Training CatBoost (Mid-Latitudes)¶
This notebooks demonstrates training a CatBoost model with
hyperparameter optimization, followed by feature importance
visualization using SHAP. CatBoost is a machine learning algorithm that
uses gradient boosting on decision trees. This notebook utilizes the
deepfuel-ML/src/models/catboost_module.py
script for model training.
import os
import pandas as pd
import numpy as np
from joblib import dump, load
import shap
Data directory¶
# The training, validation and test set required for model training are placed in data/midlats/
! tree ../data/midlats
[01;34m../data/midlats[00m
├── midlats_test.csv
├── midlats_train.csv
└── midlats_val.csv
0 directories, 3 files
Input Features¶
Latitude
Longitude
Leaf Area Index
Fire Weather Index: fwinx
Drought Code: drtcode
Fire Danegr Severity Rating: fdsrte
Fraction of Burnable Area: fraction_of_burnable_area
d2m
Evaporation Rate: erate
fg10
si10
Volumetric Soil Water Level 1: swvl1
2m Temperature: t2m
tprate
Climatic Region: climatic_region
Slope: slor
Month: month
Fuel Load: actual_load (target variable)
# Check header of training set matches input features
! head -n 1 ../data/midlats/midlats_train.csv
latitude,longitude,LAI,fwinx,drtcode,fdsrte,fraction_of_burnable_area,d2m,erate,fg10,si10,swvl1,t2m,tprate,climatic_region,slor,actual_load,month
Model Training¶
!python '../src/train.py' --model_name 'CatBoost' --data_path '../data/midlats/' --exp_name 'CatBoost_exp'
Link for the created Neptune experiment--------
Info (NVML): NVML Shared Library Not Found. GPU usage metrics may not be reported. For more information, see https://docs.neptune.ai/logging-and-managing-experiment-results/logging-experiment-data.html#hardware-consumption
https://ui.neptune.ai/shared/step-by-step-monitoring-experiments-live/e/STEP-163
---------------------------------------
0: learn: 0.9193915 test: 0.9374665 best: 0.9374665 (0) total: 78.9ms remaining: 1m 18s
1: learn: 0.8572337 test: 0.8807920 best: 0.8807920 (1) total: 90.4ms remaining: 45.1s
2: learn: 0.8133704 test: 0.8472102 best: 0.8472102 (2) total: 105ms remaining: 34.9s
3: learn: 0.7751241 test: 0.8134123 best: 0.8134123 (3) total: 119ms remaining: 29.6s
4: learn: 0.7455154 test: 0.7849642 best: 0.7849642 (4) total: 134ms remaining: 26.7s
5: learn: 0.7227938 test: 0.7619387 best: 0.7619387 (5) total: 147ms remaining: 24.3s
. . .
315: learn: 0.4626048 test: 0.6321089 best: 0.6305450 (299) total: 4.34s remaining: 9.4s
316: learn: 0.4623857 test: 0.6320927 best: 0.6305450 (299) total: 4.36s remaining: 9.39s
317: learn: 0.4622255 test: 0.6321369 best: 0.6305450 (299) total: 4.37s remaining: 9.37s
318: learn: 0.4618840 test: 0.6320915 best: 0.6305450 (299) total: 4.38s remaining: 9.36s
319: learn: 0.4616440 test: 0.6317562 best: 0.6305450 (299) total: 4.4s remaining: 9.35s
Stopped by overfitting detector (20 iterations wait)
bestTest = 0.6305450201
bestIteration = 299
Shrink model to first 300 iterations.
RMSE : 0.6305450197747737
-----------------------------------------------------------------
Inference results
Training error: 2039187852.5081983
Validation error: 2854273450.7074313
Test error: 2231005975.951971
Model file save at ['/Users/rbiswas/VSCodeProjects/deepfuel-ML/src/results/pre-trained_models/CatBoost.joblib']

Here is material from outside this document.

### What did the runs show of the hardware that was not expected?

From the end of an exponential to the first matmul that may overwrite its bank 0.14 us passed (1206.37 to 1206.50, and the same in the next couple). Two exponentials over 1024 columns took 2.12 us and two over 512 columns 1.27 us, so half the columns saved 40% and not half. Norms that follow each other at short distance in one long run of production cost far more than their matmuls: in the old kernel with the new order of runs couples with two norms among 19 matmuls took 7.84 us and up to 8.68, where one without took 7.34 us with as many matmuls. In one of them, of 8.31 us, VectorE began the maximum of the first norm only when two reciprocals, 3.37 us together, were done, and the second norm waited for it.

The training logs can be viewed live online at the following link: https://ui.neptune.ai/shared/step-by-step-monitoring-experiments-live/e/STEP-158
Loading the trained model¶
model = load('../src/results/pre-trained_models/CatBoost.joblib')
Feature importance using SHAP¶
SHAP (SHapley Additive exPlanations) is used to explain the output of the trained machine learning model.
midlat_train = pd.read_csv('../data/midlats/midlats_train.csv')
shap_values = shap.TreeExplainer(model).shap_values(midlat_train.drop([ 'actual_load'], axis=1))
shap.summary_plot(shap_values, midlat_train.drop(['actual_load'], axis=1))
The y-axis indicates the variable name, in order of importance from top to bottom. On the x-axis (Impact on model output), the horizontal location shows whether the effect of that value is associated with a higher or lower prediction. Gradient colour indicates feature value.